Actually Pu238 doesn't fission spontaneously. Fission typically refers to the fragmentation of the nucleus into two roughly equal-sized fragments, which thanks to the lower nucleon mass (=higher binding energy) at lower nucleon counts, multiplied by the large number of nucleons involved, results in considerable mass loss and a correspondingly large energy release.

In contrast Pu238 undergoes alpha decay, where it ejects just four nucleons as an alpha particle (helium 4 nucleus), only very slightly reducing the per-nucleon mass in the original nucleus, and actually considerably increasing the mass of the ejected nucleons. (https://en.wikipedia.org/wiki/File:Binding_energy_curve_-_common_isotopes.svg Binding energy peaks at Fe56 (per-nucleon mass is at a minimum), and any transmutation towards 56 nucleons results in mass loss equivalent to the change in binding energy * number of nucleons. As you can see He4 is actually an anomalous peak all by itself, if it wasn't then alpha emission would shed many times as much energy, and probably be far more uncommon.)

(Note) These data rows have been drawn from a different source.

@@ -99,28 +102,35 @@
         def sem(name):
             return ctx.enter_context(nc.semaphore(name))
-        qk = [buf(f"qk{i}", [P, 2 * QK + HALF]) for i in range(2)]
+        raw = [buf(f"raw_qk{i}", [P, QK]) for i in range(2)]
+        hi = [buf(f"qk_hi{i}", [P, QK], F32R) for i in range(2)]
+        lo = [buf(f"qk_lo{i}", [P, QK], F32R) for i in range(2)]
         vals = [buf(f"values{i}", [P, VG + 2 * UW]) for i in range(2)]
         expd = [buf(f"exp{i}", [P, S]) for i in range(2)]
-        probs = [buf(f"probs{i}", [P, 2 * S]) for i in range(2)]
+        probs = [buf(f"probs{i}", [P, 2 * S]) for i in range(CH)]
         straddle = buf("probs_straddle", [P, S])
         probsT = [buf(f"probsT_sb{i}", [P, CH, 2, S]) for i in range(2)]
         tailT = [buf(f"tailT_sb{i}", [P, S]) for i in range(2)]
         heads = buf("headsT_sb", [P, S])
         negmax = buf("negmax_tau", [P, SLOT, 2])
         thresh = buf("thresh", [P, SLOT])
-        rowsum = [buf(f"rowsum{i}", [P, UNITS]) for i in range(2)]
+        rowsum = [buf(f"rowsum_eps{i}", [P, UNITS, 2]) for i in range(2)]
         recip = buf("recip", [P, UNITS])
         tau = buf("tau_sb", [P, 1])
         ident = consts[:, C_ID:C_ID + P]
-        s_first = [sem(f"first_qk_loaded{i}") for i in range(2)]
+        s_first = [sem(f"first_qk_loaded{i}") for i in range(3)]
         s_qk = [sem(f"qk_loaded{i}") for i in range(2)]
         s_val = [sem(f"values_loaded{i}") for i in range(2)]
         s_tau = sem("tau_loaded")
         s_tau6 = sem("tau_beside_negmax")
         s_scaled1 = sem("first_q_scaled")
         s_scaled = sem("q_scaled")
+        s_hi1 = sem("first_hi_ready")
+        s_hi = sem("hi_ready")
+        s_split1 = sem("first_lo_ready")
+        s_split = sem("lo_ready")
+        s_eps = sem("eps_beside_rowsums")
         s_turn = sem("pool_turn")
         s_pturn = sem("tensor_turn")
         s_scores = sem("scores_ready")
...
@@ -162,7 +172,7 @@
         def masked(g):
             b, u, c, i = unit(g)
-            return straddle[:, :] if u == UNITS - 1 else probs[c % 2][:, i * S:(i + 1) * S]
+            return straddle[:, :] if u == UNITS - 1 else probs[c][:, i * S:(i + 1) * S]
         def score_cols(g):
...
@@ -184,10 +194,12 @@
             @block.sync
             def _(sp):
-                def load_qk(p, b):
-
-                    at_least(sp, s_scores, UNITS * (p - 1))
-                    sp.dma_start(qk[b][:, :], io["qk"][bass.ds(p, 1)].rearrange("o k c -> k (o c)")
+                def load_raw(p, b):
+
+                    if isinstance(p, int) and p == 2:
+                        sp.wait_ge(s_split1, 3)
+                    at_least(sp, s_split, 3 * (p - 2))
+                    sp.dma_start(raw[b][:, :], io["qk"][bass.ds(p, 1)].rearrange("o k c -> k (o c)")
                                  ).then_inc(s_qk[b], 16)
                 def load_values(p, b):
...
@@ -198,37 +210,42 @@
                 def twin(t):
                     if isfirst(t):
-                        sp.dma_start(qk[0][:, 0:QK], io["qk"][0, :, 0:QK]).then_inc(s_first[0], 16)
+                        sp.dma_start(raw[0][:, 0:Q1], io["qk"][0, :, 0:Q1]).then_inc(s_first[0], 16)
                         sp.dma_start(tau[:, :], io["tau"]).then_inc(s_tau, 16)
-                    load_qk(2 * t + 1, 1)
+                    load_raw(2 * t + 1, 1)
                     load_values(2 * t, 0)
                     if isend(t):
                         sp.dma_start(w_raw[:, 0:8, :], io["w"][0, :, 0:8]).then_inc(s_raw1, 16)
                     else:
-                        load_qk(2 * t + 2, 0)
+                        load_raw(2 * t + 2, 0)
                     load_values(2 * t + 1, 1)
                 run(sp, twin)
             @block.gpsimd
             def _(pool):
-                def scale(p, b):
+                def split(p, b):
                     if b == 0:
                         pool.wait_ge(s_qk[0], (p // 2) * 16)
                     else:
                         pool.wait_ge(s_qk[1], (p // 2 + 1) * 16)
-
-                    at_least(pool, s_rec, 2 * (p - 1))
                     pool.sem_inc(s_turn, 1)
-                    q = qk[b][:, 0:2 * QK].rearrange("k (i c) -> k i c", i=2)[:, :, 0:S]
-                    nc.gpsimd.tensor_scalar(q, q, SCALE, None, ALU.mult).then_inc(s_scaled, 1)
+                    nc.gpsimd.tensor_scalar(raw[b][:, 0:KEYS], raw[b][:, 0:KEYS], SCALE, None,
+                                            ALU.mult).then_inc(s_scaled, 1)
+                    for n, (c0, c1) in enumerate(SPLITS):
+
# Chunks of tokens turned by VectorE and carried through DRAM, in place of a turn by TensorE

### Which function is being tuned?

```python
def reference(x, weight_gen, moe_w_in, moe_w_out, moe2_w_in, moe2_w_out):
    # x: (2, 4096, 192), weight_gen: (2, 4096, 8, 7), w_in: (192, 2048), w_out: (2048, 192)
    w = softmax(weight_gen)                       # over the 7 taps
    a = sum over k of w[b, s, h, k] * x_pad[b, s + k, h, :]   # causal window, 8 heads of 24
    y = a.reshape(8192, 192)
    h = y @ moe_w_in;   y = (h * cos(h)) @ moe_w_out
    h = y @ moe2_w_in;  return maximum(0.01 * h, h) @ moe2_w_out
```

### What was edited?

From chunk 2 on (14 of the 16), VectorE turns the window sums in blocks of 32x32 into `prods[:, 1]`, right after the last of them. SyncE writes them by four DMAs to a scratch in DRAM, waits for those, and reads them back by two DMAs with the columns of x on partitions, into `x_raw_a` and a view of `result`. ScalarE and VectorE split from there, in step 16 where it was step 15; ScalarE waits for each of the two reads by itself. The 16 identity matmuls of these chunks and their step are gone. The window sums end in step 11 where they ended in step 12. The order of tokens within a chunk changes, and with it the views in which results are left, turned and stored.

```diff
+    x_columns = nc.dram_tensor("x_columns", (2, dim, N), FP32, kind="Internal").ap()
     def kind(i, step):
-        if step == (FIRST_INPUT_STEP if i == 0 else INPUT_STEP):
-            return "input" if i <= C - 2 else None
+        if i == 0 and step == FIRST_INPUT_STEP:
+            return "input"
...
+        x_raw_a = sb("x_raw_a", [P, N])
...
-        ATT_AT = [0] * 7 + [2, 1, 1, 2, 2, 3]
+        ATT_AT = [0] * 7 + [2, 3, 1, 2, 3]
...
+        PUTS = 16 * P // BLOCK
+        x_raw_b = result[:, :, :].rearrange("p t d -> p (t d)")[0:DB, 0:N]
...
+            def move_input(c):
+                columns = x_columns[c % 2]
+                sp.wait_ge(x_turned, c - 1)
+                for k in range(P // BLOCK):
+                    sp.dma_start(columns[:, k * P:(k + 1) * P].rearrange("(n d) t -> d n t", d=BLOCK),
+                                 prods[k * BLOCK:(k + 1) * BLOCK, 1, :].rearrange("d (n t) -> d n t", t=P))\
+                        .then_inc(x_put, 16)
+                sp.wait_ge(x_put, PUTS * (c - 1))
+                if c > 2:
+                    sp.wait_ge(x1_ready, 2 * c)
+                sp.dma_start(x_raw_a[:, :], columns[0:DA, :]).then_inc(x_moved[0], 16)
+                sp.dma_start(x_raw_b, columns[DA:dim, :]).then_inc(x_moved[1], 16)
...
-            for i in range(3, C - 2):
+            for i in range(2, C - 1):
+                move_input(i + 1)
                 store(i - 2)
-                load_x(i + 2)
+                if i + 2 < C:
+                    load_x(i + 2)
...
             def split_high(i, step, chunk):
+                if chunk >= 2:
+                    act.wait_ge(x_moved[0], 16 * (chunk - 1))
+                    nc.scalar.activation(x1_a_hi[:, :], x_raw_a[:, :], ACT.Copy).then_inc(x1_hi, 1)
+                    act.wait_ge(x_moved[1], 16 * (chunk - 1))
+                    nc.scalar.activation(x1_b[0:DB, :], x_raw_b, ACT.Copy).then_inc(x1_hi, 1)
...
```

I suspect it's also not used in nuclear weapons or reactors because it's not fissile (it won't fission under slow neutron bombardment). Typically fissile isotopes have an odd number of neutrons, causing them to gain considerably more excess energy (1-2MeV IIRC) when absorbing a neutron due to neutron pairing, which makes the resulting nucleus far less stable and more likely to fission. Without that, causing fission requires hitting the nucleus with a neutron going fast enough to destabilize it through kinetic energy alone.

Finally, I suspect Pu238 is also also not used in weapons or reactors because it doesn't emit neutrons - and without neutron emission there can be no critical mass, no chain reactions, and no shortcuts to fission.

Basically, Pu238 totally sucks as a fission fuel, but makes an awesome candidate for RTGs, as explained by serviscope_minor.

Re:Should have switched to Americium-241

[Immerman]

Actually, less than that - it generates 114W/kg in decay heat, versus ~500W/kg for Pu238

It also has a non-negligible spontaneous fission rate, and emits gamma radiation. Less of an issue in space where everything is being radiation bombarded anyway, but it makes it a generally less attractive RTG fuel.